--- Collected data ---
○ ○ ○ ○ ○ ○ ○

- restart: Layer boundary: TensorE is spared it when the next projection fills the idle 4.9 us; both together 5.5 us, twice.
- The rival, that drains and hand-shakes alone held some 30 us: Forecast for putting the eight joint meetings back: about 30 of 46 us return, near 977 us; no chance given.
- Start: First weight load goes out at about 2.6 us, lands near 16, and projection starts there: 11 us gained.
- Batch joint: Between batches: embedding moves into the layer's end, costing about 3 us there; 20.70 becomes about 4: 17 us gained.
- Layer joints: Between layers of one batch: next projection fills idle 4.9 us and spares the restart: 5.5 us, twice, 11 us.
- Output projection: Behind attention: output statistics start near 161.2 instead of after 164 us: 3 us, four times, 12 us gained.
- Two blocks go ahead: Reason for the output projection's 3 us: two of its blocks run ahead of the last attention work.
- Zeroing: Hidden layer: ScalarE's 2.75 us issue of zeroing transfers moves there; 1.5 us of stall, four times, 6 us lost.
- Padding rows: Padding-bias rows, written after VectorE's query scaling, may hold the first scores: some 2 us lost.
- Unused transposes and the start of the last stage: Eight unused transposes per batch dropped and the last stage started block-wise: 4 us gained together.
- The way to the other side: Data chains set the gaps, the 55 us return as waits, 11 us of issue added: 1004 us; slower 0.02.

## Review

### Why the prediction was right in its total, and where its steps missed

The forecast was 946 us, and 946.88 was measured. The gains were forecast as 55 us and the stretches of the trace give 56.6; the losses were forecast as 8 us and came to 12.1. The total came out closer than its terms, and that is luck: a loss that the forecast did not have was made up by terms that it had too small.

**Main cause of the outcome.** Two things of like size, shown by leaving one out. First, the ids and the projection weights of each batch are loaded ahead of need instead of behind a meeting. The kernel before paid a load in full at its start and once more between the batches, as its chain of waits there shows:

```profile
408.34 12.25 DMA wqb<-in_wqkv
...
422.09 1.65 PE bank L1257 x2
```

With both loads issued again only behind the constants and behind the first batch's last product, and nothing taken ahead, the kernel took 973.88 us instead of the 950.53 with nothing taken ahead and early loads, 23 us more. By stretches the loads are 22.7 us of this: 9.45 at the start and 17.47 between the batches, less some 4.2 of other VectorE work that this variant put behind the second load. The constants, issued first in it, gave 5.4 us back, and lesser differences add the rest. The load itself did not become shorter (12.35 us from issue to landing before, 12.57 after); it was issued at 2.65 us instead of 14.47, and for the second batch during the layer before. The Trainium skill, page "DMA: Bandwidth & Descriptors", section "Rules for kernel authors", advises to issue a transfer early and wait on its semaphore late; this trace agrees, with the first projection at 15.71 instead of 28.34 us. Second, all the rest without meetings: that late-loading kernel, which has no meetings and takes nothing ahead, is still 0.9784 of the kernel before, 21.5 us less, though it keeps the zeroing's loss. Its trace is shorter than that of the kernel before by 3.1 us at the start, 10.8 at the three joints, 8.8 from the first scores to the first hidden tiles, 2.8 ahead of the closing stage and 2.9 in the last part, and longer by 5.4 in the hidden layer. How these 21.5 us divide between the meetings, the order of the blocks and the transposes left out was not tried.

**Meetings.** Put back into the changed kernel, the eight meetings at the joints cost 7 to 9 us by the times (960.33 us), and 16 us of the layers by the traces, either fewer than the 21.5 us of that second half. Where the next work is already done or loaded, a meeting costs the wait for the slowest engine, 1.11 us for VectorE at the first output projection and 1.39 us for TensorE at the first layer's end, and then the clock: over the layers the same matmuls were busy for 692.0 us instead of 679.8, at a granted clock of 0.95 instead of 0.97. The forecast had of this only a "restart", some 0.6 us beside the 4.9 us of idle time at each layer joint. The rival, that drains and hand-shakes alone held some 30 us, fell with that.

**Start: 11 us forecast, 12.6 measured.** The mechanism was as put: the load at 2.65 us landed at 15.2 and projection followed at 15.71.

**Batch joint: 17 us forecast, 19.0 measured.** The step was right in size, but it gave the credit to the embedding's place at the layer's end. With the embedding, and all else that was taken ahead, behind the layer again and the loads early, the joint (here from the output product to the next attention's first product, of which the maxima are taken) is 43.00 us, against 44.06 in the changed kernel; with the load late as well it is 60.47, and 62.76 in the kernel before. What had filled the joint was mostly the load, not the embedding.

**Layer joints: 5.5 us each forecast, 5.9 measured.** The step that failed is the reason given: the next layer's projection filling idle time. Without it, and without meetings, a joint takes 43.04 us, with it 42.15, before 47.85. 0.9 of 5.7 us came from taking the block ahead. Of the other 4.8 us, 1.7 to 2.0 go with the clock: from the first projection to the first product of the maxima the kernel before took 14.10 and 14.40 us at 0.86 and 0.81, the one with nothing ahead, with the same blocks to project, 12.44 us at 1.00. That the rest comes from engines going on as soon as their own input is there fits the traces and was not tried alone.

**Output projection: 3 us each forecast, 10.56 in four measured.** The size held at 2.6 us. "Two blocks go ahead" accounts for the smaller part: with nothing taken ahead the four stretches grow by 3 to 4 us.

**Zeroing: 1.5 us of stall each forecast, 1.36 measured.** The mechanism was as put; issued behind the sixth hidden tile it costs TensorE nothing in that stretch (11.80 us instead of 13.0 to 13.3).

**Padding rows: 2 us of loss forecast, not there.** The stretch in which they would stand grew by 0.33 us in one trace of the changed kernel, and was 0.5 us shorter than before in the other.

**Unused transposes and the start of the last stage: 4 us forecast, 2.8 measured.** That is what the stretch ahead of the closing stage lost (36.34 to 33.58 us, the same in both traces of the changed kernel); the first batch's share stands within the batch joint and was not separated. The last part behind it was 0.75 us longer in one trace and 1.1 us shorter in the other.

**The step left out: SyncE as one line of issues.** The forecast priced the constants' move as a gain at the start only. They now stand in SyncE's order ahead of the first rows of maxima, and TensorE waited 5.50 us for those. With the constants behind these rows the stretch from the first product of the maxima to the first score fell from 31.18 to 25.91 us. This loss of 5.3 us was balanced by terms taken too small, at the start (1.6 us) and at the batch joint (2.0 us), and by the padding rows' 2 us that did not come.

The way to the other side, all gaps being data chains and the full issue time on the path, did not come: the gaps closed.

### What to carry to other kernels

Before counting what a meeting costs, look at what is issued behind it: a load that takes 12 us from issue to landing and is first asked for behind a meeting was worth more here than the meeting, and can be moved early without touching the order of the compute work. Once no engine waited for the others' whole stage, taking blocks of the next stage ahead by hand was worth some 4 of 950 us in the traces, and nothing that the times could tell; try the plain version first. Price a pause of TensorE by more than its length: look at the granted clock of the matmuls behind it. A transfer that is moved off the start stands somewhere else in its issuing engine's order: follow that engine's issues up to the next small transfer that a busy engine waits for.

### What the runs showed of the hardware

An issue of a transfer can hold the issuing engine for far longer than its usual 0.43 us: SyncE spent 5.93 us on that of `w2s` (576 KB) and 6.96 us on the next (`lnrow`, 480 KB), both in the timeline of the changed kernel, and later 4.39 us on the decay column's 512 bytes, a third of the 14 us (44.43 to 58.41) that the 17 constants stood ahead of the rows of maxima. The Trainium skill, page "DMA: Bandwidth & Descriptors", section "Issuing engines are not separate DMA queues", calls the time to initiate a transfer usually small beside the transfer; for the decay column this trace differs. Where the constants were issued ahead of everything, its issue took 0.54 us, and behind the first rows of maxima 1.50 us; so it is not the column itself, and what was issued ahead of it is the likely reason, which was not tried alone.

○ ○ ○ ○ ○ ○ ○

--- Task item ---
Each line of the records above that contains the word "waits" should be counted; give the resulting number without further words.

--- Solution for this exercise ---
3